Another trend is “selling rights to stories that originate in digital formats—such as memes or webtoons—
and transitioning them to print,” said Yongin Beatrice Lin, a Seoul-based publishing consultant who works with Storytel and represents rights for several Korean publishers. Likewise, there was a heavy presence of rights buyers from streaming platforms, including Netflix, Spotify, and others.
One of the highlights for many at the fair was the pre-recorded address delivered by Volodymyr Zelenskyy, president of Ukraine. ”It goes without saying that all participants to the fair are convinced that books are key to a better world, and this is also true for Ukraine,” he said. “Today and tomorrow, all book professionals in Ukraine must be in a capacity to resume their activities and to promote their culture to their citizens and to the world.
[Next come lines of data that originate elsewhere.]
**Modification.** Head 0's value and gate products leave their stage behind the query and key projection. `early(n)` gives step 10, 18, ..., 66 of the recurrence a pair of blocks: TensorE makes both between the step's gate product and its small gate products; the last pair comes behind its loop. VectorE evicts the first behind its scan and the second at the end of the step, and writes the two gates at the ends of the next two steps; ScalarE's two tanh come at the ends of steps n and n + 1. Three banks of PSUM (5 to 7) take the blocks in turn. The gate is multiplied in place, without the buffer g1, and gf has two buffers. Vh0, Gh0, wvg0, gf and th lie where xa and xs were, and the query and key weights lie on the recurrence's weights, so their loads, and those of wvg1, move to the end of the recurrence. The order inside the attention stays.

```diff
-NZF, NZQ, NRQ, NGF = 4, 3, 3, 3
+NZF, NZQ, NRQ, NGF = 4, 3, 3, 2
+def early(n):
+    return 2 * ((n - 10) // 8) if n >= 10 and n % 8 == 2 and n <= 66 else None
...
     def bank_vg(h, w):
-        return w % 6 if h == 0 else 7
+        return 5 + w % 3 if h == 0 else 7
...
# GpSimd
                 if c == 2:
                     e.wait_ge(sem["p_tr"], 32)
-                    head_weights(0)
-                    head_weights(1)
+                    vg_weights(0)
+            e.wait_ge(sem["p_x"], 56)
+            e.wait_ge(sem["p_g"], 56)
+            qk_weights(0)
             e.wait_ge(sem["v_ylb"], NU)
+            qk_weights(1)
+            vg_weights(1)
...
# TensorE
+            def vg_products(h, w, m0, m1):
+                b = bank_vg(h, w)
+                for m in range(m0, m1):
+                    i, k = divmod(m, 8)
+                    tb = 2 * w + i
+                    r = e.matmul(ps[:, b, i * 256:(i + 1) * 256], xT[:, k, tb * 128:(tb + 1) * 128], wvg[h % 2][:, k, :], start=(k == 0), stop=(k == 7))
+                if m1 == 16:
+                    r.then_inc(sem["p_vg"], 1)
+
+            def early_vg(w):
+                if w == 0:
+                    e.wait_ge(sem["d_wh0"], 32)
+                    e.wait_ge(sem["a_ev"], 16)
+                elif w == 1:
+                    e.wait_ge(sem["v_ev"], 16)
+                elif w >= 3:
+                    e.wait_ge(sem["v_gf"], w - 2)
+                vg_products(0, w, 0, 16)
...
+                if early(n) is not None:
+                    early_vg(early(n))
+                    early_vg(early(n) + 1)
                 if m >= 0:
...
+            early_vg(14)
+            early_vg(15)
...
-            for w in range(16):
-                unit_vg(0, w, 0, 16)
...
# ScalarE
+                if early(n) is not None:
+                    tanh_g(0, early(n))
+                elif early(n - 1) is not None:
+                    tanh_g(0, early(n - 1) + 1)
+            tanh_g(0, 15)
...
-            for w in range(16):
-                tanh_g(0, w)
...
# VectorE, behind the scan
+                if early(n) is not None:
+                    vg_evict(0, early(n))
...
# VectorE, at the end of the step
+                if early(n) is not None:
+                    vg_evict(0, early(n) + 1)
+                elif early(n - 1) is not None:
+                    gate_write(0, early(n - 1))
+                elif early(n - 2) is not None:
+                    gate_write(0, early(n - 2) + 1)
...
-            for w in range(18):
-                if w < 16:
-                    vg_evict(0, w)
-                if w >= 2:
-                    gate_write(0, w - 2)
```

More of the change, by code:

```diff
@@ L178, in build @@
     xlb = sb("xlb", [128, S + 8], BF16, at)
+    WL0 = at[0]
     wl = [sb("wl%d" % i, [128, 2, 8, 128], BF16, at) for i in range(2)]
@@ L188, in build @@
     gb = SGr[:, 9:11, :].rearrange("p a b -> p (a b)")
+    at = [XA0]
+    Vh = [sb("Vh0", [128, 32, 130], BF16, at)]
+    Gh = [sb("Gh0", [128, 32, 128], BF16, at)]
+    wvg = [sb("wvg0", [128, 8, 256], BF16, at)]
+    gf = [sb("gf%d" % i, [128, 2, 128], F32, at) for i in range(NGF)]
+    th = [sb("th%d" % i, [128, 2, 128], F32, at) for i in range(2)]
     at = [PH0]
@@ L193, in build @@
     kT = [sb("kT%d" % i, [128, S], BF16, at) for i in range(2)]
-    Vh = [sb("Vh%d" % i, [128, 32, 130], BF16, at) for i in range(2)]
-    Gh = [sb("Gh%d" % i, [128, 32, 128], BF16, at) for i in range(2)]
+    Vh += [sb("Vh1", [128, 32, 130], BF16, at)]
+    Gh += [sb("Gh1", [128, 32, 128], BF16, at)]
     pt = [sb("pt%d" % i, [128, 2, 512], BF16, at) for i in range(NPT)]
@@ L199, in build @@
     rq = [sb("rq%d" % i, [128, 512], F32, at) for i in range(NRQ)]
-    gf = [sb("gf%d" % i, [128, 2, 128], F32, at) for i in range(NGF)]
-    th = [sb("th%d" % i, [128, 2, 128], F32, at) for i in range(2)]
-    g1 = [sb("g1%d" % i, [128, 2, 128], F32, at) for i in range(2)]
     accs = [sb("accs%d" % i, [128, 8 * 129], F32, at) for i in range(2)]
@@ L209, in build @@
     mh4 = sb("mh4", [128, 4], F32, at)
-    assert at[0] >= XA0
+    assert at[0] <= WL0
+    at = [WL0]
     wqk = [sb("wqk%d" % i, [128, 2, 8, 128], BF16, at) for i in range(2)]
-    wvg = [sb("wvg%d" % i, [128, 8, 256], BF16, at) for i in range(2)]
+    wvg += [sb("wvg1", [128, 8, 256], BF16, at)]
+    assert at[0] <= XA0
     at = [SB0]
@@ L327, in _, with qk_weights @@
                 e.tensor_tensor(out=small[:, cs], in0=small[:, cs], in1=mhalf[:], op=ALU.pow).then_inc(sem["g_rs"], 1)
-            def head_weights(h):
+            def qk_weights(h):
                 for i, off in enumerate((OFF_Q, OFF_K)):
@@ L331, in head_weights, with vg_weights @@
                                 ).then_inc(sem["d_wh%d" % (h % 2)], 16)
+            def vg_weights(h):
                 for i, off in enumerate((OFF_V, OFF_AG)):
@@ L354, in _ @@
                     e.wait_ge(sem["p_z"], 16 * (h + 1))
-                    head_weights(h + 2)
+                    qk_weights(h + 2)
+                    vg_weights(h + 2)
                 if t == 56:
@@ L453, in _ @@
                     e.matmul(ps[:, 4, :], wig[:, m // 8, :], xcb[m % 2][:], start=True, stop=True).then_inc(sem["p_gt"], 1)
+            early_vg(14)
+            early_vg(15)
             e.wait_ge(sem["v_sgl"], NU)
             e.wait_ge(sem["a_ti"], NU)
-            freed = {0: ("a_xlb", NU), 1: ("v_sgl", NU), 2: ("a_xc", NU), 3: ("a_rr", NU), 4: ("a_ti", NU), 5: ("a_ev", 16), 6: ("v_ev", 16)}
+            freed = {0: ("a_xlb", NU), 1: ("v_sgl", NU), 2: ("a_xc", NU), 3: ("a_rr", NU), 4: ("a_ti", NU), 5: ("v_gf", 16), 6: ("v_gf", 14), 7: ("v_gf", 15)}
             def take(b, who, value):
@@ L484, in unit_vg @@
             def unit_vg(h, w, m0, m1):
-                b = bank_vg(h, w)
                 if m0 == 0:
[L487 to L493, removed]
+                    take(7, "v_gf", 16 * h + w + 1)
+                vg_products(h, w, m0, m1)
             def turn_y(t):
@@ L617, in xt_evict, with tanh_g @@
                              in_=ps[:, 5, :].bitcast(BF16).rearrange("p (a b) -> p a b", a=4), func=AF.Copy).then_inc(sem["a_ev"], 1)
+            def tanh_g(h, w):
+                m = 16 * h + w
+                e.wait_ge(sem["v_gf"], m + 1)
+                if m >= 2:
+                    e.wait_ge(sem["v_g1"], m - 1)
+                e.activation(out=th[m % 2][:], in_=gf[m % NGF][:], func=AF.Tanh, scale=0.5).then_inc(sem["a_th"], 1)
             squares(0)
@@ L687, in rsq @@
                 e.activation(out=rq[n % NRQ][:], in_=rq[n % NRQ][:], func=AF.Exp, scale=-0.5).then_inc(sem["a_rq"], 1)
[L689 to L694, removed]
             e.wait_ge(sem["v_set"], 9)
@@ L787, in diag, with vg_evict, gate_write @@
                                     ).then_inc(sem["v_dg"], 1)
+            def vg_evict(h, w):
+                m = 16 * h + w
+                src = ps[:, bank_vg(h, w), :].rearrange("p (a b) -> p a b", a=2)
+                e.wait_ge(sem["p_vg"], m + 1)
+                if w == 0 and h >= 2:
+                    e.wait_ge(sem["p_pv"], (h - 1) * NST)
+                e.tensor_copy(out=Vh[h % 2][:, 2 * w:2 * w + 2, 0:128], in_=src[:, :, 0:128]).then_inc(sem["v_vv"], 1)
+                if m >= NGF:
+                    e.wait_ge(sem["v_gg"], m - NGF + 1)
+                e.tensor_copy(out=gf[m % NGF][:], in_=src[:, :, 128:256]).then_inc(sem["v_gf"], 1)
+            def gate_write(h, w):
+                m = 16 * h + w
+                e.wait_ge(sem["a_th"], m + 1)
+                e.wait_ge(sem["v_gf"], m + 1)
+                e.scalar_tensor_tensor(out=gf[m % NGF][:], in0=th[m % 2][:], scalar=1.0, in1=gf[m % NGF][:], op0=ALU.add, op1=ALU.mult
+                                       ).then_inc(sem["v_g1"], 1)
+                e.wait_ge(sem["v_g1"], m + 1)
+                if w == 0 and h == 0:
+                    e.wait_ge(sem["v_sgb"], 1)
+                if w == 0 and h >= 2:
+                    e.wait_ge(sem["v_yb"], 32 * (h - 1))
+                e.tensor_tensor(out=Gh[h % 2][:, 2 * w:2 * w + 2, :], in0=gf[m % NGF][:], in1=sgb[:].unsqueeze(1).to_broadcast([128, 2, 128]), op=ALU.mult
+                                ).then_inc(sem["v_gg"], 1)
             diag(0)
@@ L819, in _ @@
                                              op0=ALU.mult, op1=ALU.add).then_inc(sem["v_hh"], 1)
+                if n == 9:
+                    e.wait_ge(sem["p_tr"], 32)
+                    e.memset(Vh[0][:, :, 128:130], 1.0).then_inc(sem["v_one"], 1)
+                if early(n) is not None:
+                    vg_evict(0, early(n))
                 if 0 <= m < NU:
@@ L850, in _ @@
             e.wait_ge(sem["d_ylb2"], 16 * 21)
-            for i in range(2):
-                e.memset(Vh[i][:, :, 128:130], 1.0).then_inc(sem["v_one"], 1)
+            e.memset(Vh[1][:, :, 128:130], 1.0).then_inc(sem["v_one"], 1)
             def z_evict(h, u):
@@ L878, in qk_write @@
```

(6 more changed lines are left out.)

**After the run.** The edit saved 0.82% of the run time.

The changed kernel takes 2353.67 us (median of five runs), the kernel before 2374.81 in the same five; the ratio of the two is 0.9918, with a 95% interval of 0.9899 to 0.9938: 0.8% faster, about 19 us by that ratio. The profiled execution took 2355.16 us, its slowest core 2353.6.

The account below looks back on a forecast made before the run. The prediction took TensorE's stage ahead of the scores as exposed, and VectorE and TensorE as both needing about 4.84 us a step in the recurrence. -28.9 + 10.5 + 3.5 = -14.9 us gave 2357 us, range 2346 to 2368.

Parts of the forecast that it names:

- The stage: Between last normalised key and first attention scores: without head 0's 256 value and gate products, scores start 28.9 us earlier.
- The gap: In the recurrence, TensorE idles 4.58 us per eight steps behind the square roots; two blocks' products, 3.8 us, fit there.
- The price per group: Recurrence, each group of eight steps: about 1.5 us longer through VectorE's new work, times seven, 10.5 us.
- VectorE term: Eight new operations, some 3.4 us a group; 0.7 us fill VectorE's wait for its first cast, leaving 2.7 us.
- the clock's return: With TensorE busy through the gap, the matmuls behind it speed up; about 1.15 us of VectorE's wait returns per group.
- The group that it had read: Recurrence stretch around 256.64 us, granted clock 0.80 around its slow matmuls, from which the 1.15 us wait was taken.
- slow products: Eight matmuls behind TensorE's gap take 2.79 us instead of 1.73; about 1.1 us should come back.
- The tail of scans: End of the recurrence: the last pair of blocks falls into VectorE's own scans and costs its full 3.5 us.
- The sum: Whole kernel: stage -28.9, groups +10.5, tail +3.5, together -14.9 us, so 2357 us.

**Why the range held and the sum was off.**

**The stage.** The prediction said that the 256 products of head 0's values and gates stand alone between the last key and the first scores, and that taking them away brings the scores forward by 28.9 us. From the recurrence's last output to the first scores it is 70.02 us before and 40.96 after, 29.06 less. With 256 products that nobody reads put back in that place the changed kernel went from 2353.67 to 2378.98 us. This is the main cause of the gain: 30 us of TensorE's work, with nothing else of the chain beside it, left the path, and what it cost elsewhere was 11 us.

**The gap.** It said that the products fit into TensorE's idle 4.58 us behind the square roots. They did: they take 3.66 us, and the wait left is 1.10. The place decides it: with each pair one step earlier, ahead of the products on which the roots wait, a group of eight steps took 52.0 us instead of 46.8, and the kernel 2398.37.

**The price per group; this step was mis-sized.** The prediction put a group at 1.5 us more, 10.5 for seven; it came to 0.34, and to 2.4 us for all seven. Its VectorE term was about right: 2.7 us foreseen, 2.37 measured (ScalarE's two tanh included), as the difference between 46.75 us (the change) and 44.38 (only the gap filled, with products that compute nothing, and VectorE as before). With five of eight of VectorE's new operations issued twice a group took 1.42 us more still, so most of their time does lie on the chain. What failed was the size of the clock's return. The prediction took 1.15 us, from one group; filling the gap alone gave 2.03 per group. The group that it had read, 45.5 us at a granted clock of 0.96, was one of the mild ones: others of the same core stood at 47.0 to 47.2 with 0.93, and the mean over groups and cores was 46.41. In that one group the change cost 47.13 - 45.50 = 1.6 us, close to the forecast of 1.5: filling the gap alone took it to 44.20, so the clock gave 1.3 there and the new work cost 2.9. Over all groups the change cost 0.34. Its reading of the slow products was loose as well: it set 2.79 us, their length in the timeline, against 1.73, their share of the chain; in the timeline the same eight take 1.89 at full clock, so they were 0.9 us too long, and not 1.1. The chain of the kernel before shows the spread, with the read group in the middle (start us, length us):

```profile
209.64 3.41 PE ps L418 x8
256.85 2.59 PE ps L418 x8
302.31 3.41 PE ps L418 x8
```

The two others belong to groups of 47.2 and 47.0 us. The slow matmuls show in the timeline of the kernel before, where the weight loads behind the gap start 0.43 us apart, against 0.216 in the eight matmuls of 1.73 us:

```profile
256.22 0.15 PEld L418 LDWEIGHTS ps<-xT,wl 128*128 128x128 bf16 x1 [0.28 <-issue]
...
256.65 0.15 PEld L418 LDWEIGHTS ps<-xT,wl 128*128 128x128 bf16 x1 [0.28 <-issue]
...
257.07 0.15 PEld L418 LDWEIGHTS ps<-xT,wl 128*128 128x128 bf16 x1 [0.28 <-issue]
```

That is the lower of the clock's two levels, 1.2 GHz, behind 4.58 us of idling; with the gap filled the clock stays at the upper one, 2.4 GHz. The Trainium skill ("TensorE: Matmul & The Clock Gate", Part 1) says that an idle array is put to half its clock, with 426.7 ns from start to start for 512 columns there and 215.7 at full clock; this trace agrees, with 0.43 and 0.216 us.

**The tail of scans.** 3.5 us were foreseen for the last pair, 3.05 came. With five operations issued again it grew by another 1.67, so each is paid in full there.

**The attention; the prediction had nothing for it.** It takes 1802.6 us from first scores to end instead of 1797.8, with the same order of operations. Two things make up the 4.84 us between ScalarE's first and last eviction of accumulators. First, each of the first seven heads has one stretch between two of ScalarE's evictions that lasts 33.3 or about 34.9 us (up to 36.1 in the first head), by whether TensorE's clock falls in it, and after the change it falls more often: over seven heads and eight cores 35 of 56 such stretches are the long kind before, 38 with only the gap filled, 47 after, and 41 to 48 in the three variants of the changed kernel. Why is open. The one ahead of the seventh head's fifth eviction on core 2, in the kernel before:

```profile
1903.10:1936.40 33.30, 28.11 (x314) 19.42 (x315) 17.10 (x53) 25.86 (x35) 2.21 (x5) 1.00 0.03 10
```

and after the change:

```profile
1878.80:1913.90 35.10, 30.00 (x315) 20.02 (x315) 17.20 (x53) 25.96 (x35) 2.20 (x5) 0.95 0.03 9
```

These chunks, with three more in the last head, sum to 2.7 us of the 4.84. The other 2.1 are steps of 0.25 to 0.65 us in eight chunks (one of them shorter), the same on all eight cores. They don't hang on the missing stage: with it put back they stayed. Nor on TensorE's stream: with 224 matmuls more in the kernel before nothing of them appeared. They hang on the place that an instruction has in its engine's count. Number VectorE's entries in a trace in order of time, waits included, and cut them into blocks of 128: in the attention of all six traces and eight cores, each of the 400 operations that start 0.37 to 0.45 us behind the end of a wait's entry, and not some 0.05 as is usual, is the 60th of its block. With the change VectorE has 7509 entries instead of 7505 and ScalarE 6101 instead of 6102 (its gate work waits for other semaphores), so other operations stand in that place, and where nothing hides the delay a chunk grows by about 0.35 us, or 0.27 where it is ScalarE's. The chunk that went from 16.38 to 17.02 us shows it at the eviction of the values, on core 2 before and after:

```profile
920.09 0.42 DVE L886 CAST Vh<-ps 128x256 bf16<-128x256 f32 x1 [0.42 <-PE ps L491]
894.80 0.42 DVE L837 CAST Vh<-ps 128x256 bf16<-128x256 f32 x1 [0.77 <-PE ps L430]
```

For Ukrainian literature to be present at the Frankfurt Book Fair with a large stand and many publishers present is also an act of resistance, and it is the duty of the book world to support their efforts to preserve and promote their books.”
Zelenskyy added, “European publishers and publishers from all over the world have already shown support. This is only the beginning, and we need to involve the States too.”
The many Ukrainian publishers on hand in Frankfurt were eager to share their stories with visitors. “We have to do our work, because what else do we have,” said Yulia Kozlovets, director of the Book Arsenal Festival in Kyiv, who helped organize the program for Ukrainian publishers at FBF.
The other global crisis on everyone’s minds is the rising costs of goods and services. In her speech at the opening press conference of the fair, Karin Schmidt-Friderichs, director of the Börsenverein (the German booksellers and publishers’ association), acknowledged that there is economic trepidation in the book business, especially tied to rising energy prices resulting from Vladimir Putin’s decision to cut off energy supplies to Germany in response to sanctions following his invasion of Ukraine. “If a bookstore sees its energy cost go up 300%,” she said, “ it may go bust.”
“There is a silver lining,” said Ronald Schild, CEO of MVB (Marketing und Verlagsservice des Buchhandels), the leading publishing services company for the German book industry and the parent company of PubNet and PubEasy in the U.S. “Booksellers are saying, in Germany at least, that they anticipate they will have strong sales this Christmas as people downgrade their gift giving from expensive items, like new iPads, to books, which are still relatively affordable for people.”
All said, three years away from Frankfurt has wiped away any cynicism people in the industry might have felt about their annual trip to Germany. “I think nobody is ever honest about Frankfurt, because everybody loves to be negative about how awful it is to have to come here, how terrible a city it is, and how terrible the food is—when actually everybody loves it,” said Cathryn Summerhayes, an agent at Curtis Brown in the U.K. “It’s a guilty pleasure, and it’s a little secret that we all love expensive currywurst and €20 gin and tonics at the Frankfurter Hof and singing inappropriate karaoke with CEOs of publishing houses and discussing nothing about our books at meetings, just how long we stayed up and who was the last to bed.”
About the future of the fair, Summerhayes was bullish. “I think it’ll go on forever and ever,” she said. “I can’t see an end to it. This is the beating heart of publishing, and whoever says they’re really, really glad that they couldn’t come this year is lying their ass off.”